Task directions: Make an exact copy of all the data.

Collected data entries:

□ □ □ □ □ □ □

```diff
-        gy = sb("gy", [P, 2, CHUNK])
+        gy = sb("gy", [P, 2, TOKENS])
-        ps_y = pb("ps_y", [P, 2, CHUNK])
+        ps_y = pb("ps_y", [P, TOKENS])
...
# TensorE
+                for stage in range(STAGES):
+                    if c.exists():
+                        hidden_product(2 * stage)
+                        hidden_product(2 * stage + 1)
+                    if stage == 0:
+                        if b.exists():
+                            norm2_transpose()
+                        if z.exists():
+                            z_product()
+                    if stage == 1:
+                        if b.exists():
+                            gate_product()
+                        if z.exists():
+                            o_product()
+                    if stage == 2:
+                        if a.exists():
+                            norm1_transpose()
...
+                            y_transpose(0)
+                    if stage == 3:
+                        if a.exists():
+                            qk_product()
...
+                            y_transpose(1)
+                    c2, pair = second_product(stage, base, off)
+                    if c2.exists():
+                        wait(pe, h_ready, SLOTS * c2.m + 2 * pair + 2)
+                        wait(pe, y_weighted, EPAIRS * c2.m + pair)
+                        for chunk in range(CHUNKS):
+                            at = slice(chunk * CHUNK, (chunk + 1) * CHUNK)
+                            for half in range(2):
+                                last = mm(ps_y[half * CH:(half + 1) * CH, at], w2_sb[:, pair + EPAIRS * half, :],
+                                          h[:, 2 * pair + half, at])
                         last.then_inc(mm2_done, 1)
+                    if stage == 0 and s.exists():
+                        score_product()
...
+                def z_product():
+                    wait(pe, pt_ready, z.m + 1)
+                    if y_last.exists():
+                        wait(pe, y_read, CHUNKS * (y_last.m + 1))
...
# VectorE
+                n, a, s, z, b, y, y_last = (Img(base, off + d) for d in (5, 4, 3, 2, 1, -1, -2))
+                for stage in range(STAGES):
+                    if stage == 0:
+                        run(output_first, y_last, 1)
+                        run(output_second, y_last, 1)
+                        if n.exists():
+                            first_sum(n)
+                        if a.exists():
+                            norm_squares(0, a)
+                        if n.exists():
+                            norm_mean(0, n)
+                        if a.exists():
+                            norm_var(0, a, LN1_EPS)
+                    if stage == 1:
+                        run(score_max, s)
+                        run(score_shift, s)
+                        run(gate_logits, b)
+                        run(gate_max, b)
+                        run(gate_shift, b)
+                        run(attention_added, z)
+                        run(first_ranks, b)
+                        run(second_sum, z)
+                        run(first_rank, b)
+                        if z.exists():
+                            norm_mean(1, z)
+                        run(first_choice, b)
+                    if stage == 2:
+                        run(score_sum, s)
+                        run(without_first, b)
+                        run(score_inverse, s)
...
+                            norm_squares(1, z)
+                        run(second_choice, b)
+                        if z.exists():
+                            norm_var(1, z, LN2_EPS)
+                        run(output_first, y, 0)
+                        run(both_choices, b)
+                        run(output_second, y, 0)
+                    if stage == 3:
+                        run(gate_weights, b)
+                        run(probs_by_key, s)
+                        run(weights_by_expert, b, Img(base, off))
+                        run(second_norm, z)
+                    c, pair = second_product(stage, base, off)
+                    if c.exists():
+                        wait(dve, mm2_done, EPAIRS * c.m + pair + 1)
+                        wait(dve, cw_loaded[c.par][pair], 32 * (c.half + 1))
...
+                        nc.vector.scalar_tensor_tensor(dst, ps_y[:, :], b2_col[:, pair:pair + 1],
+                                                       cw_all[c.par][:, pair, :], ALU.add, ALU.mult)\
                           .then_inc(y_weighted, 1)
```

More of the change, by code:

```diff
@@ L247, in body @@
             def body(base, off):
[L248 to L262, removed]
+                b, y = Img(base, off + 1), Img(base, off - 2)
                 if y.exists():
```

□ □ □ □ □ □ □

Result:
```diff
-        gy = sb("gy", [P, 2, CHUNK])
+        gy = sb("gy", [P, 2, TOKENS])
-        ps_y = pb("ps_y", [P, 2, CHUNK])
+        ps_y = pb("ps_y", [P, TOKENS])
...
# TensorE
+                for stage in range(STAGES):
+                    if c.exists():
+                        hidden_product(2 * stage)
+                        hidden_product(2 * stage + 1)
+                    if stage == 0:
+                        if b.exists():
+                            norm2_transpose()
+                        if z.exists():
+                            z_product()
+                    if stage == 1:
+                        if b.exists():
+                            gate_product()
+                        if z.exists():
+                            o_product()
+                    if stage == 2:
+                        if a.exists():
+                            norm1_transpose()
...
+                            y_transpose(0)
+                    if stage == 3:
+                        if a.exists():
+                            qk_product()
...
+                            y_transpose(1)
+                    c2, pair = second_product(stage, base, off)
+                    if c2.exists():
+                        wait(pe, h_ready, SLOTS * c2.m + 2 * pair + 2)
+                        wait(pe, y_weighted, EPAIRS * c2.m + pair)
+                        for chunk in range(CHUNKS):
+                            at = slice(chunk * CHUNK, (chunk + 1) * CHUNK)
+                            for half in range(2):
+                                last = mm(ps_y[half * CH:(half + 1) * CH, at], w2_sb[:, pair + EPAIRS * half, :],
+                                          h[:, 2 * pair + half, at])
                         last.then_inc(mm2_done, 1)
+                    if stage == 0 and s.exists():
+                        score_product()
...
+                def z_product():
+                    wait(pe, pt_ready, z.m + 1)
+                    if y_last.exists():
+                        wait(pe, y_read, CHUNKS * (y_last.m + 1))
...
# VectorE
+                n, a, s, z, b, y, y_last = (Img(base, off + d) for d in (5, 4, 3, 2, 1, -1, -2))
+                for stage in range(STAGES):
+                    if stage == 0:
+                        run(output_first, y_last, 1)
+                        run(output_second, y_last, 1)
+                        if n.exists():
+                            first_sum(n)
+                        if a.exists():
+                            norm_squares(0, a)
+                        if n.exists():
+                            norm_mean(0, n)
+                        if a.exists():
+                            norm_var(0, a, LN1_EPS)
+                    if stage == 1:
+                        run(score_max, s)
+                        run(score_shift, s)
+                        run(gate_logits, b)
+                        run(gate_max, b)
+                        run(gate_shift, b)
+                        run(attention_added, z)
+                        run(first_ranks, b)
+                        run(second_sum, z)
+                        run(first_rank, b)
+                        if z.exists():
+                            norm_mean(1, z)
+                        run(first_choice, b)
+                    if stage == 2:
+                        run(score_sum, s)
+                        run(without_first, b)
+                        run(score_inverse, s)
...
+                            norm_squares(1, z)
+                        run(second_choice, b)
+                        if z.exists():
+                            norm_var(1, z, LN2_EPS)
+                        run(output_first, y, 0)
+                        run(both_choices, b)
+                        run(output_second, y, 0)
+                    if stage == 3:
+                        run(gate_weights, b)
+                        run(probs_by_key, s)
+                        run(weights_by_expert, b, Img(base, off))
+                        run(second_norm, z)
+                    c, pair = second_product(stage, base, off)
+                    if c.exists():
+                        wait(dve, mm2_done, EPAIRS * c.m + pair + 1)
+                        wait(dve, cw_loaded[c.par][pair], 32 * (c.half + 1))
...
+                        nc.vector.scalar_tensor_tensor(dst, ps_y[:, :], b2_col[:, pair:pair + 1],
+                                                       cw_all[c.par][:, pair, :], ALU.add, ALU.mult)\
                           .then_inc(y_weighted, 1)
```

More of the change, by code:

```diff
@@ L247, in body @@
             def body(base, off):
[L248 to L262, removed]
+                b, y = Img(base, off + 1), Img(base, off - 2)
                 if y.exists():
```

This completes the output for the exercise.